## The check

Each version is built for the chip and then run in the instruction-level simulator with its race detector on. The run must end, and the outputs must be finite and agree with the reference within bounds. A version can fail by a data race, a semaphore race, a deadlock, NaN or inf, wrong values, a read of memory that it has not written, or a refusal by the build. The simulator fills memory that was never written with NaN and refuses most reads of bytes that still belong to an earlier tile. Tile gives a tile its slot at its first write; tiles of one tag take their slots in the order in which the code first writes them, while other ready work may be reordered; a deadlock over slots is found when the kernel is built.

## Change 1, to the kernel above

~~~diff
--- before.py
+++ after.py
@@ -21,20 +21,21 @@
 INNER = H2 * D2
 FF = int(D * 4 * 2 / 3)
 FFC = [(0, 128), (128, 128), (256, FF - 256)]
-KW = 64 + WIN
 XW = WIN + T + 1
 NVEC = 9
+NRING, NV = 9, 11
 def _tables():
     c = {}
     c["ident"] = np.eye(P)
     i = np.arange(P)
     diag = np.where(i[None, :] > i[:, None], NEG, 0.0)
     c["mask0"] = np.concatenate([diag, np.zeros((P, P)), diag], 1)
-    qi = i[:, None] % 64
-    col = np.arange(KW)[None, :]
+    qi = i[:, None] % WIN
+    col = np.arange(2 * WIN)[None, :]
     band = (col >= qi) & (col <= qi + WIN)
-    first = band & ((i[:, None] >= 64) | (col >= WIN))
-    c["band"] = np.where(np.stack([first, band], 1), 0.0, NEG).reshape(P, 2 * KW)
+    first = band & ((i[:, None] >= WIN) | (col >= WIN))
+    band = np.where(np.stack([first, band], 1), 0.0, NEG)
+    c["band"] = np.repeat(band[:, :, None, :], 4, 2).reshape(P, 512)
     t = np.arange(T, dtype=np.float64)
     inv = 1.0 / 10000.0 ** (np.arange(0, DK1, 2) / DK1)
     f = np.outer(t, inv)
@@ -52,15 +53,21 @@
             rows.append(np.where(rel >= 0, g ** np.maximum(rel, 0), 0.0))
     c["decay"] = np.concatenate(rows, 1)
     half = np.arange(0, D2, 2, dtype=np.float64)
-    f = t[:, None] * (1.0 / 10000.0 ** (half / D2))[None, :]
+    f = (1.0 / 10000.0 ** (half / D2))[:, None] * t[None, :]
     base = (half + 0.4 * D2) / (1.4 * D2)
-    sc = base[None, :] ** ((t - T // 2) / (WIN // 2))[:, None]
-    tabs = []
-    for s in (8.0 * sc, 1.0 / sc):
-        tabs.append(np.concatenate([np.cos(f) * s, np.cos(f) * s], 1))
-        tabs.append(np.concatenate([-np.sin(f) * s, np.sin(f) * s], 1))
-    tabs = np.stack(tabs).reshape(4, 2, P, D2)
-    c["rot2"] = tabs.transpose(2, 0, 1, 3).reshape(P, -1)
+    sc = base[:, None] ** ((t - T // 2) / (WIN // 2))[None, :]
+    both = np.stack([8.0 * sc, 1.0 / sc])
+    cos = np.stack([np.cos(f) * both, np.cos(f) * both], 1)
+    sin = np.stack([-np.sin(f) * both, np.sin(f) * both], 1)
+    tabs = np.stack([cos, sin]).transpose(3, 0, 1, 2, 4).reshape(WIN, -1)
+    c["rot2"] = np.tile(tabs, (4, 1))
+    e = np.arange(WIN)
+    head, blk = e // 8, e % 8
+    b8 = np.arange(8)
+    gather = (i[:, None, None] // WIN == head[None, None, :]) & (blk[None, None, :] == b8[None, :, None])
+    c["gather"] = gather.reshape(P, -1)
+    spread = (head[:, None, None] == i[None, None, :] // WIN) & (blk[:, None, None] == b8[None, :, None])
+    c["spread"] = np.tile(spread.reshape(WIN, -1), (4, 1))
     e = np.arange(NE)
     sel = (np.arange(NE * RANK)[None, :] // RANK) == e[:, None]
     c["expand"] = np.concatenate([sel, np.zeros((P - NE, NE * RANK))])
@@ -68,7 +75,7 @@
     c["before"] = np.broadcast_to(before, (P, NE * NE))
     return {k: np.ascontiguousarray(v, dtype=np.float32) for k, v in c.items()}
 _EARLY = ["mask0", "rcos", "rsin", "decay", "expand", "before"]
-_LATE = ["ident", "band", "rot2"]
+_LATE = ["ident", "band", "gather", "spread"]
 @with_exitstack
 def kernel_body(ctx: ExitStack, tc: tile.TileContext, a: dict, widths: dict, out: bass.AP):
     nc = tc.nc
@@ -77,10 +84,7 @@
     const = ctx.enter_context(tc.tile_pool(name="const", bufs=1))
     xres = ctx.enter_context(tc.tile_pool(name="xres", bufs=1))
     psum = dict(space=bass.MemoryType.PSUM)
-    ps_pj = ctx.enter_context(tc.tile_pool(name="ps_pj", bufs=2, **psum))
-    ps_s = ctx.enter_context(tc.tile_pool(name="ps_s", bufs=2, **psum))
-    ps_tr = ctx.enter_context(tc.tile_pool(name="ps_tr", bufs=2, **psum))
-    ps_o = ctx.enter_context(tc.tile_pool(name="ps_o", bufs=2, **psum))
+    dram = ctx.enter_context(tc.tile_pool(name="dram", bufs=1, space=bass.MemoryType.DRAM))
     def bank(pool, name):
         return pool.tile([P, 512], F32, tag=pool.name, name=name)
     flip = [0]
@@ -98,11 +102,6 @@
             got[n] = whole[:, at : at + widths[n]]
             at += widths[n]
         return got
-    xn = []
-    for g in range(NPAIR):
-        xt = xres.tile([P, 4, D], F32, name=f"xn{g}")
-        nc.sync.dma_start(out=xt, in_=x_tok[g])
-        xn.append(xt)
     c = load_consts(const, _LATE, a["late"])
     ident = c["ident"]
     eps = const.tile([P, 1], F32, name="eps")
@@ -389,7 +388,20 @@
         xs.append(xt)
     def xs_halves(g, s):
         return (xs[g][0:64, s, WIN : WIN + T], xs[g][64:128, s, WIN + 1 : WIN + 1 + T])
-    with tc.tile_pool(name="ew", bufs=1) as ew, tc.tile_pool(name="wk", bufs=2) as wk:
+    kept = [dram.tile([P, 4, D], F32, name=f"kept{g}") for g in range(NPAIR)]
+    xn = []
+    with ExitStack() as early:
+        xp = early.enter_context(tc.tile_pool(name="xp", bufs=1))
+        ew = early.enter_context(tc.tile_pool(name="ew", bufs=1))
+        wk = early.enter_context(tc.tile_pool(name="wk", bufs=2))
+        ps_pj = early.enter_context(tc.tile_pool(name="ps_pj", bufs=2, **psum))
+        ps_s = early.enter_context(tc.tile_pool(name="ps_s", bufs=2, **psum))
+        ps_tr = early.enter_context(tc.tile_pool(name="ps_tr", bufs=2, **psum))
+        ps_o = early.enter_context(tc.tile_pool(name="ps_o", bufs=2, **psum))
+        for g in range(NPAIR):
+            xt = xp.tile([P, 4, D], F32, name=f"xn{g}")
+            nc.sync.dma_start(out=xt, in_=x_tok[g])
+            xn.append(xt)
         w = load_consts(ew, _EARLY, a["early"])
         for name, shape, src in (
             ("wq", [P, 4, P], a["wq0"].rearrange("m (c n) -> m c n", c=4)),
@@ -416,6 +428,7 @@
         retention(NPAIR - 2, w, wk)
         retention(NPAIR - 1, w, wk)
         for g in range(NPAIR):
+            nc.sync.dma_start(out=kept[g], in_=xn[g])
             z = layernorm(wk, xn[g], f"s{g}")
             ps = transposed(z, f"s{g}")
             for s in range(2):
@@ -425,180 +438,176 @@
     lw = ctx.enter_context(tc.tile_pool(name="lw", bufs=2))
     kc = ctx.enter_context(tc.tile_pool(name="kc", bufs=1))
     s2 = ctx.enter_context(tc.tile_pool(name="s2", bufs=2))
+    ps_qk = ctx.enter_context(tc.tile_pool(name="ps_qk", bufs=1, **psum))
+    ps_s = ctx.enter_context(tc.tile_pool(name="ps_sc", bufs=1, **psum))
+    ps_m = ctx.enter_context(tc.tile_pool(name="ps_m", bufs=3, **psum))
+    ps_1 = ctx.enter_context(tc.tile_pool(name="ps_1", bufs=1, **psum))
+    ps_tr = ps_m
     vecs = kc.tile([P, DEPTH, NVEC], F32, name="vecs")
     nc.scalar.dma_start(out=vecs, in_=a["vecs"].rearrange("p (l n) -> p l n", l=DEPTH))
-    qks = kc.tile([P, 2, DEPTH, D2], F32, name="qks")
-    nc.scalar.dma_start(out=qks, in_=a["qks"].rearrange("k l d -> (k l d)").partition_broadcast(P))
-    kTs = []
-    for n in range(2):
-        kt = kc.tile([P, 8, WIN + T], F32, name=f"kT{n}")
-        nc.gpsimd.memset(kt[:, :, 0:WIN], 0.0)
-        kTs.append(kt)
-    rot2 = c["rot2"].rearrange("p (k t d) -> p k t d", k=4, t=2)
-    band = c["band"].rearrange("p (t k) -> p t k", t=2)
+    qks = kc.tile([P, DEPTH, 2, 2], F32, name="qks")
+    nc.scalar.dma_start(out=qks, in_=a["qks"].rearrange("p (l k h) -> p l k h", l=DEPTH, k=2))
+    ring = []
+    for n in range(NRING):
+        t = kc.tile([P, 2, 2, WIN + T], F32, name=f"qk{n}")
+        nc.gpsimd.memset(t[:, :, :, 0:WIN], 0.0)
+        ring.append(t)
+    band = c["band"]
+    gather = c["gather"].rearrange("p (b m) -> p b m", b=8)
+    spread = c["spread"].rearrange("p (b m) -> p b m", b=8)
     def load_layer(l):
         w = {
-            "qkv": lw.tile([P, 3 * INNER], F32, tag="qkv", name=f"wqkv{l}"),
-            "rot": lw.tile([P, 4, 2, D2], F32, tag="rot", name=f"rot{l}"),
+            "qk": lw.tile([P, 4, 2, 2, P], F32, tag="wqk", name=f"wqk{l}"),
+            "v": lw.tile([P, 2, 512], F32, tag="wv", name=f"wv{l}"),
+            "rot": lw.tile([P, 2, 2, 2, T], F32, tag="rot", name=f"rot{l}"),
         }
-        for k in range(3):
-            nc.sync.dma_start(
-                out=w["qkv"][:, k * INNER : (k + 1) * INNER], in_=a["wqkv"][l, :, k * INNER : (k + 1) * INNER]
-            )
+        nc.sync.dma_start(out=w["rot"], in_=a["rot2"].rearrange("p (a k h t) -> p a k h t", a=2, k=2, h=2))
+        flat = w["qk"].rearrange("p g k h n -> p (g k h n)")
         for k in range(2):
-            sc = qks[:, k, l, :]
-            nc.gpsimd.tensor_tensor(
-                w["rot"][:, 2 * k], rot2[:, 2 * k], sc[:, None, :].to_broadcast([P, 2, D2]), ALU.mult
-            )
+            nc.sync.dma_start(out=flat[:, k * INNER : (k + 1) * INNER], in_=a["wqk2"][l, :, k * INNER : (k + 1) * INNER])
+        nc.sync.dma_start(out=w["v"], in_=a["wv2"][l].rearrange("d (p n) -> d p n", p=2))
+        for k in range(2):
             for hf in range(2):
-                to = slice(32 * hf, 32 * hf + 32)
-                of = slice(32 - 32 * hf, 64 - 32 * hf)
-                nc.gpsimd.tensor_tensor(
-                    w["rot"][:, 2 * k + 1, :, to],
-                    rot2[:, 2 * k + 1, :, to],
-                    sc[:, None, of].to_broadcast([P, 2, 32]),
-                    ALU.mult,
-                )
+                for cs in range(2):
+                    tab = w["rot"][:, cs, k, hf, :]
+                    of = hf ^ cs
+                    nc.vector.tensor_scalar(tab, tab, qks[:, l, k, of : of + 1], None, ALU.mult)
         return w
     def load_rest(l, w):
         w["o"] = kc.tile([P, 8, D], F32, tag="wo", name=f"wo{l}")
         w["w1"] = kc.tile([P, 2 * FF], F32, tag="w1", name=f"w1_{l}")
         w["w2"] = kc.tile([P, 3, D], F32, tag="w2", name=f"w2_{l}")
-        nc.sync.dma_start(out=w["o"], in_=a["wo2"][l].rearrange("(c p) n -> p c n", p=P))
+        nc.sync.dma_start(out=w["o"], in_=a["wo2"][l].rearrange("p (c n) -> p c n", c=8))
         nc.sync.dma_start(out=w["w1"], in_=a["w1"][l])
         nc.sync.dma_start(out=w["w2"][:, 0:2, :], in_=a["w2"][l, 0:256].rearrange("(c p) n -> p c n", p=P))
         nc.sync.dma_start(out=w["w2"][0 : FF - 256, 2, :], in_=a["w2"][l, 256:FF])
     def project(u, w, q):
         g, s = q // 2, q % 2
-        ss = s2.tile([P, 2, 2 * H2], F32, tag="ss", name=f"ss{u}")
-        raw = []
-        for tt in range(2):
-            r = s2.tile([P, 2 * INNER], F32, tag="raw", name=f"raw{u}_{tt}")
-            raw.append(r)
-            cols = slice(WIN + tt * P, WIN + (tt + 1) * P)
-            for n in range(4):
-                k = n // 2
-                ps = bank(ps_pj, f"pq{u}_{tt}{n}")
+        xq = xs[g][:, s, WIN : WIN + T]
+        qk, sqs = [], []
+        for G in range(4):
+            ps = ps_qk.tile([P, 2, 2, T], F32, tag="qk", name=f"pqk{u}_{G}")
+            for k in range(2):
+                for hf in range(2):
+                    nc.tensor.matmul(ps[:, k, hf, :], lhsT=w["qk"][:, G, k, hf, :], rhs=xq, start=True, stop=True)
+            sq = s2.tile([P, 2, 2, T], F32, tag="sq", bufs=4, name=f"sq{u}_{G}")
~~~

· · ·

- [TASK]: Find the word "gather" in the entries. Copy each line that holds it.

- [SOLUTION]:
+    gather = (i[:, None, None] // WIN == head[None, None, :]) & (blk[None, None, :] == b8[None, :, None])
+    c["gather"] = gather.reshape(P, -1)
+_LATE = ["ident", "band", "gather", "spread"]
+    gather = c["gather"].rearrange("p (b m) -> p b m", b=8)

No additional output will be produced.